Kitsu trouxe então uma armadura recém-finalizada do ateliê. Tenko a dotou com o poder ocular do Sharingan, testou para garantir o funcionamento e entregou pessoalmente a Aino.

— Espero que continue se esforçando nessa direção e, junto com Kitsu, aperfeiçoe logo o ritual de transmissão de memórias — sorriu Tenko.

Ao sair do templo, Tenko começou a refletir enquanto voltava para casa.

Passava o dia indo e vindo entre sua residência e o templo; talvez fosse melhor transferir logo seu laboratório para lá.

Ao chegar, Ichigen e Hisamori já a aguardavam há algum tempo.

— Tenko-sama, viemos discutir a reforma da Alvorada — anunciaram.

Tenko suspirou.

Desde que anunciara a reforma do Refúgio do Pêssego e da Alvorada, reuniões constantes com Ichigen e Hisamori tornaram-se rotina.

Desejava que Genbu chegasse logo para ajudá-la a administrar os assuntos políticos.

A reforma, desta vez, centrava-se no modelo econômico.
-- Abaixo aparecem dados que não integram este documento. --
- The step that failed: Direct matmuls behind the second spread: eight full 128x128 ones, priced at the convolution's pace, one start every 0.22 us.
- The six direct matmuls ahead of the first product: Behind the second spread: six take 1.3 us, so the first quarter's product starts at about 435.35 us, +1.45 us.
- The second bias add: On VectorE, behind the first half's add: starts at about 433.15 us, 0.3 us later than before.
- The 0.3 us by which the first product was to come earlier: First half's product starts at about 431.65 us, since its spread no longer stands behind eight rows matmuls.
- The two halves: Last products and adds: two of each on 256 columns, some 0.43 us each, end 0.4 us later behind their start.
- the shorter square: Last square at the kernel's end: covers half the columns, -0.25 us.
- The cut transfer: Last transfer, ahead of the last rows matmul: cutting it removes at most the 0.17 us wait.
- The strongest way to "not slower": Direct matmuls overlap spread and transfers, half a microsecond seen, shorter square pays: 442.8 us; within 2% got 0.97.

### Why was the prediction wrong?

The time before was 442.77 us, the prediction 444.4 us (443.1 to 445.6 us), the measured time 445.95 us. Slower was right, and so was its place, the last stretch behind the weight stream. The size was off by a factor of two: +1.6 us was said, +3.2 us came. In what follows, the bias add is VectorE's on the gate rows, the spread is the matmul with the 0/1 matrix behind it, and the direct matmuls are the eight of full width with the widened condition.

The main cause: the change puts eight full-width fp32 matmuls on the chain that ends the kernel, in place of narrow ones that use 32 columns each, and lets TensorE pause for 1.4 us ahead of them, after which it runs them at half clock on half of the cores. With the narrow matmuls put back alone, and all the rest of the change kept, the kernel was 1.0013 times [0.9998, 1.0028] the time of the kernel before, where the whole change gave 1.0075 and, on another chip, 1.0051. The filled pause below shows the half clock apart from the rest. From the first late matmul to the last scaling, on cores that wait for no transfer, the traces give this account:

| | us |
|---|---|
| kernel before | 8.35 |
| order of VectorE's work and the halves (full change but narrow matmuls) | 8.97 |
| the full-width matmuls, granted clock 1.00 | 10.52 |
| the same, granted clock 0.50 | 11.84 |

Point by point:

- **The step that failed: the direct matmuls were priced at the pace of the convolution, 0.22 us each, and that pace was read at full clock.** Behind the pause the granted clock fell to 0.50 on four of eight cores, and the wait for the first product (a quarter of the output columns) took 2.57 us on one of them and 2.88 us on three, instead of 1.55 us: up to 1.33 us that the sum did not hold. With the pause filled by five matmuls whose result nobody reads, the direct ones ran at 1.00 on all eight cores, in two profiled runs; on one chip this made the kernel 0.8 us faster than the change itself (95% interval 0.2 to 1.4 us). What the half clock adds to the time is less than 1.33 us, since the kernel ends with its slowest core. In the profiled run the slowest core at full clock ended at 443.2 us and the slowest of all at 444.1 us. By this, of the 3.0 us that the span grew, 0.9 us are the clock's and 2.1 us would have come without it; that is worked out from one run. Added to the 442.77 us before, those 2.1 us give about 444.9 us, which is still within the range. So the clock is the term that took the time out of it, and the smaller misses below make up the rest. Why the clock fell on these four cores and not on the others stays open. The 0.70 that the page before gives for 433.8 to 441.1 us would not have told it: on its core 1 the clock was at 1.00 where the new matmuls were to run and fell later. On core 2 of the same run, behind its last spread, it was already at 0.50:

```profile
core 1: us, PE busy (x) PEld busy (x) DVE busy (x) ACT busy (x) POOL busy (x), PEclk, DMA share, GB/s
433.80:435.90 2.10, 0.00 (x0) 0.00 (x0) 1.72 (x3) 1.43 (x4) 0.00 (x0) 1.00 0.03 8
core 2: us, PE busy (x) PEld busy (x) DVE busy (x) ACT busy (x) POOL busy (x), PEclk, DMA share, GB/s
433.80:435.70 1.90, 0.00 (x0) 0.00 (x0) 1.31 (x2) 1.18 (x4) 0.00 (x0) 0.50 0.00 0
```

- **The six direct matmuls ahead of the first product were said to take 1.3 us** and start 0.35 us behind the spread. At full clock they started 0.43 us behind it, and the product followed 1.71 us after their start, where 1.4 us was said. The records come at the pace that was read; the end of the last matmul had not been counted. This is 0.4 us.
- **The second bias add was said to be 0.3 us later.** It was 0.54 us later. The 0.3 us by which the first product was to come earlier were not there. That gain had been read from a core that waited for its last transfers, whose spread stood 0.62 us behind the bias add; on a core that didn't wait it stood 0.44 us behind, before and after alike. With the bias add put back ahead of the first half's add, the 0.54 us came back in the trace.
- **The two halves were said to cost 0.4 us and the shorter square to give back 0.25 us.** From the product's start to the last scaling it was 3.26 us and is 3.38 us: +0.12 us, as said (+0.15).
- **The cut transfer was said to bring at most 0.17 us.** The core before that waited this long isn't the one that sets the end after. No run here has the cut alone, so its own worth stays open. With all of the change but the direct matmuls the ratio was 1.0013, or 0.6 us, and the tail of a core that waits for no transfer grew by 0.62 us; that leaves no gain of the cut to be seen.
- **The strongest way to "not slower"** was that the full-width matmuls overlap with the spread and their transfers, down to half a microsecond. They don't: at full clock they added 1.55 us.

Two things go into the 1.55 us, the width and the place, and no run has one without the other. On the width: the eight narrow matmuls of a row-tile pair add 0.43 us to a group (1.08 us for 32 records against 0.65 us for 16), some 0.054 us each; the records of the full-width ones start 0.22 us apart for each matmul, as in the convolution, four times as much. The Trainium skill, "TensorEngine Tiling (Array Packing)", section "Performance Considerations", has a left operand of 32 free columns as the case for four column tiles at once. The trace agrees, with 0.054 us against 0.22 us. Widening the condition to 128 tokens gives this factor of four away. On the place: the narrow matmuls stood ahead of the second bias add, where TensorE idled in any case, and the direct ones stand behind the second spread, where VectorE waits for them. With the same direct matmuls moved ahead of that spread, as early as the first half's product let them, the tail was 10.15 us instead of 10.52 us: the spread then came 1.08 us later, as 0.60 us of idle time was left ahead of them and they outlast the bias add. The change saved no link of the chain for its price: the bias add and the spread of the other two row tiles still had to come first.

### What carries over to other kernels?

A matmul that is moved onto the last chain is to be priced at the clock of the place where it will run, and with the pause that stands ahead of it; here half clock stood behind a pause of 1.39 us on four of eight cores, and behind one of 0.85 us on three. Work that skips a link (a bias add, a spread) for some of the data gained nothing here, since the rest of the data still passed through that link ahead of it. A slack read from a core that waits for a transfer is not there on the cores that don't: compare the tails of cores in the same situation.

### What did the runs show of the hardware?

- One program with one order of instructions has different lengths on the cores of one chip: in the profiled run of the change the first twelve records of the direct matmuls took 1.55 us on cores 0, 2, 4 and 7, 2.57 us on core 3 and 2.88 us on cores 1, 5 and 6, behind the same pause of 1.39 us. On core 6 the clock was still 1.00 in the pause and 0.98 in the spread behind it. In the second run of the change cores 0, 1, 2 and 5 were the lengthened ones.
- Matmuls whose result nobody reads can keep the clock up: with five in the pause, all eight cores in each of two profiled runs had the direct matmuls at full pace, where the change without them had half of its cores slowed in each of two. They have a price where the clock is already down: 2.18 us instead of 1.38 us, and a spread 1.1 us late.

Originalmente, o Refúgio do Pêssego era povoado por pessoas dispersas, recolhidas de várias partes do mundo dos ninjas durante a guerra.
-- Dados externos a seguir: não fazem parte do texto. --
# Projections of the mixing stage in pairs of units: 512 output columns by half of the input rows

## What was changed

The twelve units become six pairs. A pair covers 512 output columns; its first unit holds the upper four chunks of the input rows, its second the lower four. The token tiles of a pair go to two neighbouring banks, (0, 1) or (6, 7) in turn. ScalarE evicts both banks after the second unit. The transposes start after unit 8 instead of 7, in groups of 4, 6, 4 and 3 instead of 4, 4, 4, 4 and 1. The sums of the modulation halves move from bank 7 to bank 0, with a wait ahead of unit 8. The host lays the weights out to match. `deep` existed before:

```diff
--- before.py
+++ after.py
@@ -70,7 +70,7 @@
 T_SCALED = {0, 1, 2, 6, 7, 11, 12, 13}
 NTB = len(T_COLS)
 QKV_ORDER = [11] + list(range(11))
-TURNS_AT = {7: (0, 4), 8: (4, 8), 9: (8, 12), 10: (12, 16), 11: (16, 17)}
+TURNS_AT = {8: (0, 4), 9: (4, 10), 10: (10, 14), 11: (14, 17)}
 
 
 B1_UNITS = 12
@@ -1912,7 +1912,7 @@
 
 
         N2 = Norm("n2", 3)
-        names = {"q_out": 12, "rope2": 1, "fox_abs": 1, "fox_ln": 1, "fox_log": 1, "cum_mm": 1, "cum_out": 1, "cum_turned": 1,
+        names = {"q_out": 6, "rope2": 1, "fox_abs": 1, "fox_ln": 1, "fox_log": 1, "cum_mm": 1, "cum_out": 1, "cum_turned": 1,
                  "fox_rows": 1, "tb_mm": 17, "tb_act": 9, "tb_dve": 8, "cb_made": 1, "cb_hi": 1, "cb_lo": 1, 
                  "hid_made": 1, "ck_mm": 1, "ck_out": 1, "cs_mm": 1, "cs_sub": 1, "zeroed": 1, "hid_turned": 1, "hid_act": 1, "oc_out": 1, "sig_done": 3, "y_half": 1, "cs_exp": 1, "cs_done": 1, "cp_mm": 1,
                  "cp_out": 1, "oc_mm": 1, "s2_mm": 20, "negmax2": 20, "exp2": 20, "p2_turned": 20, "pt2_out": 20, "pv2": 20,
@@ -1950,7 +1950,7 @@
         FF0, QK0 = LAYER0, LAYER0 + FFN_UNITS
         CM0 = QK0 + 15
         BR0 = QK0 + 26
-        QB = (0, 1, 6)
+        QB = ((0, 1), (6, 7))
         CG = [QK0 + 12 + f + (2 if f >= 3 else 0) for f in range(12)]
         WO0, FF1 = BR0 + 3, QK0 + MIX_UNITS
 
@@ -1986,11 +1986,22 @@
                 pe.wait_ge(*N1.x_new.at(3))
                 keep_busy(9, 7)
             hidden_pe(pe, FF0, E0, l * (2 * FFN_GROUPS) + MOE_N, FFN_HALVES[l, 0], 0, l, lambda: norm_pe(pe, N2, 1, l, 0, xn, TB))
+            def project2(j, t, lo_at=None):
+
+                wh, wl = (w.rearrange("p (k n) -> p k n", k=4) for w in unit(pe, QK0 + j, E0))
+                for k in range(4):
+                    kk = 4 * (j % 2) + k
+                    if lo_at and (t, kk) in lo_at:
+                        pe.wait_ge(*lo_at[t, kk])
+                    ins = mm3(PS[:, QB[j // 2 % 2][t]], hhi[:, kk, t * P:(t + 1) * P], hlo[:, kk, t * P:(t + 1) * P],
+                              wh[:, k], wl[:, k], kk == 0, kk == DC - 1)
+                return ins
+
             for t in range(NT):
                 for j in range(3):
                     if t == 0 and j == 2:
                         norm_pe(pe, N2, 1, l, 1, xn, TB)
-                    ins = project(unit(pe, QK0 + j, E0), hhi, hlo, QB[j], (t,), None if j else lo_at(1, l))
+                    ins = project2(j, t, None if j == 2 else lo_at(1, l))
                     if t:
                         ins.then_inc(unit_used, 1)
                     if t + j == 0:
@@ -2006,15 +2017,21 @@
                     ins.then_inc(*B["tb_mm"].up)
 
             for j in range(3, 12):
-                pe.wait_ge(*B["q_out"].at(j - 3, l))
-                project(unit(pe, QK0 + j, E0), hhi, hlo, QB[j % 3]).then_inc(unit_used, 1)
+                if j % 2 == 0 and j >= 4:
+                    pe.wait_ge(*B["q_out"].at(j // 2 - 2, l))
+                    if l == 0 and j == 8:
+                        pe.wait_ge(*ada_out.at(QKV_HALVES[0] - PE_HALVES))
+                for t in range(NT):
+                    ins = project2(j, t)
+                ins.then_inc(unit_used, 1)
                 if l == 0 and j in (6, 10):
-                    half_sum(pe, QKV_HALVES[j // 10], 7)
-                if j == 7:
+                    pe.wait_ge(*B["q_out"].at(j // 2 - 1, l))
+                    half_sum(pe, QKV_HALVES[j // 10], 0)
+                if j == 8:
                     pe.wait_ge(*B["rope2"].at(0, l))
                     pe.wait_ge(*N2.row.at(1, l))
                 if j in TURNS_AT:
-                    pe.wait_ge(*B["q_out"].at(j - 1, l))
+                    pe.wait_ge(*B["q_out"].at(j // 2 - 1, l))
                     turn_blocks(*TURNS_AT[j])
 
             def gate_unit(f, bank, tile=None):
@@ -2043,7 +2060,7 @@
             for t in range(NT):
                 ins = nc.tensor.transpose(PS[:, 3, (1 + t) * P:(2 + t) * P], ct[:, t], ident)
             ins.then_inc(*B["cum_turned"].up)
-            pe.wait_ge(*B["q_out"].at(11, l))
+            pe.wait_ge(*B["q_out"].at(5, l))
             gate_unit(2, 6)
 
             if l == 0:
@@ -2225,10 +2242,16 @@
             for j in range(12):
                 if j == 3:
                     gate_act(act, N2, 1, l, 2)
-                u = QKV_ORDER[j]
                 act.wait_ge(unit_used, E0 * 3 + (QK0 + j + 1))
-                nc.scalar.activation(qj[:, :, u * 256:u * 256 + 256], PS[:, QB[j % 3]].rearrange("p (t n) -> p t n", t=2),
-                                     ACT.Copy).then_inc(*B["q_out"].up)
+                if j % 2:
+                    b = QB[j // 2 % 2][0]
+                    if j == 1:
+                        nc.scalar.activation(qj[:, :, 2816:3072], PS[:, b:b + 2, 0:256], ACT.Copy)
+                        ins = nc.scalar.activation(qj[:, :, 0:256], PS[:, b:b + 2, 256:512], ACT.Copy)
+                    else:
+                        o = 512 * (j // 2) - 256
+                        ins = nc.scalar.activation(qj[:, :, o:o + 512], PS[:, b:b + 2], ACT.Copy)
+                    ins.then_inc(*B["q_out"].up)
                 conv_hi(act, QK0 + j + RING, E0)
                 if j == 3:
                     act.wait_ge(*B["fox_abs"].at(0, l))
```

Sua estrutura administrativa era a Alvorada, uma organização armada formada pelos “remanentes” das forças dominantes do antigo regime.

Isso determinava, sob qualquer perspectiva, que o Refúgio do Pêssego era apenas uma aldeia tradicional em termos de produção e vida.

Os habitantes comuns garantiam o sustento com o trabalho agrícola e artesanal, sem necessidade de grande interação econômica com o exterior.

Era o chamado modelo de pequena agricultura.

Os camponeses pagavam impostos em grãos à elite governante do Refúgio do Pêssego — a Alvorada — sustentando assim um grupo de forças armadas que não produziam.

Em troca, essas forças armadas ofereciam proteção aos camponeses, organizando equipes para construir instalações públicas.

Tal estrutura era tradicional e eficaz nos países ancestrais.

Centenas de aldeias garantiam aos nobres a possibilidade de possuir grandes exércitos, formando um vasto grupo dominante.

Mas esse não era o objetivo de Tenko.

Embora em sua vida anterior Tenko fosse apenas uma cidadã comum, sem grande conhecimento sobre sistemas políticos clássicos, ao menos sabia uma coisa:

A pequena agricultura não serve ao seu objetivo de criar um sistema político centrado em pesquisa de tecnologia sanguínea.

E, pela experiência recente, percebeu que esse modelo era hostil aos pesquisadores.

Por exemplo, Kitsu trabalhava incansavelmente, pesquisando chakra e rituais para a Alvorada, oferecendo avanços cruciais sem uma remuneração adequada. A longo prazo, esse sistema não se sustenta.

A motivação das pessoas não é estimulada, e, inevitavelmente, tudo tende à estagnação — esse é o obstáculo que o modelo de pequena agricultura impõe à pesquisa científica.

Assim, Tenko propôs uma ideia:

Adotar um sistema duplo de contribuição e nova moeda para medir o valor do trabalho de cada um, incentivando a inovação dos pesquisadores.

Mas só contribuição e moeda não bastam; também é preciso uma variedade suficiente de produtos.

Tenko, Ichigen e Hisamori passaram os últimos dias ocupados elaborando esses regulamentos.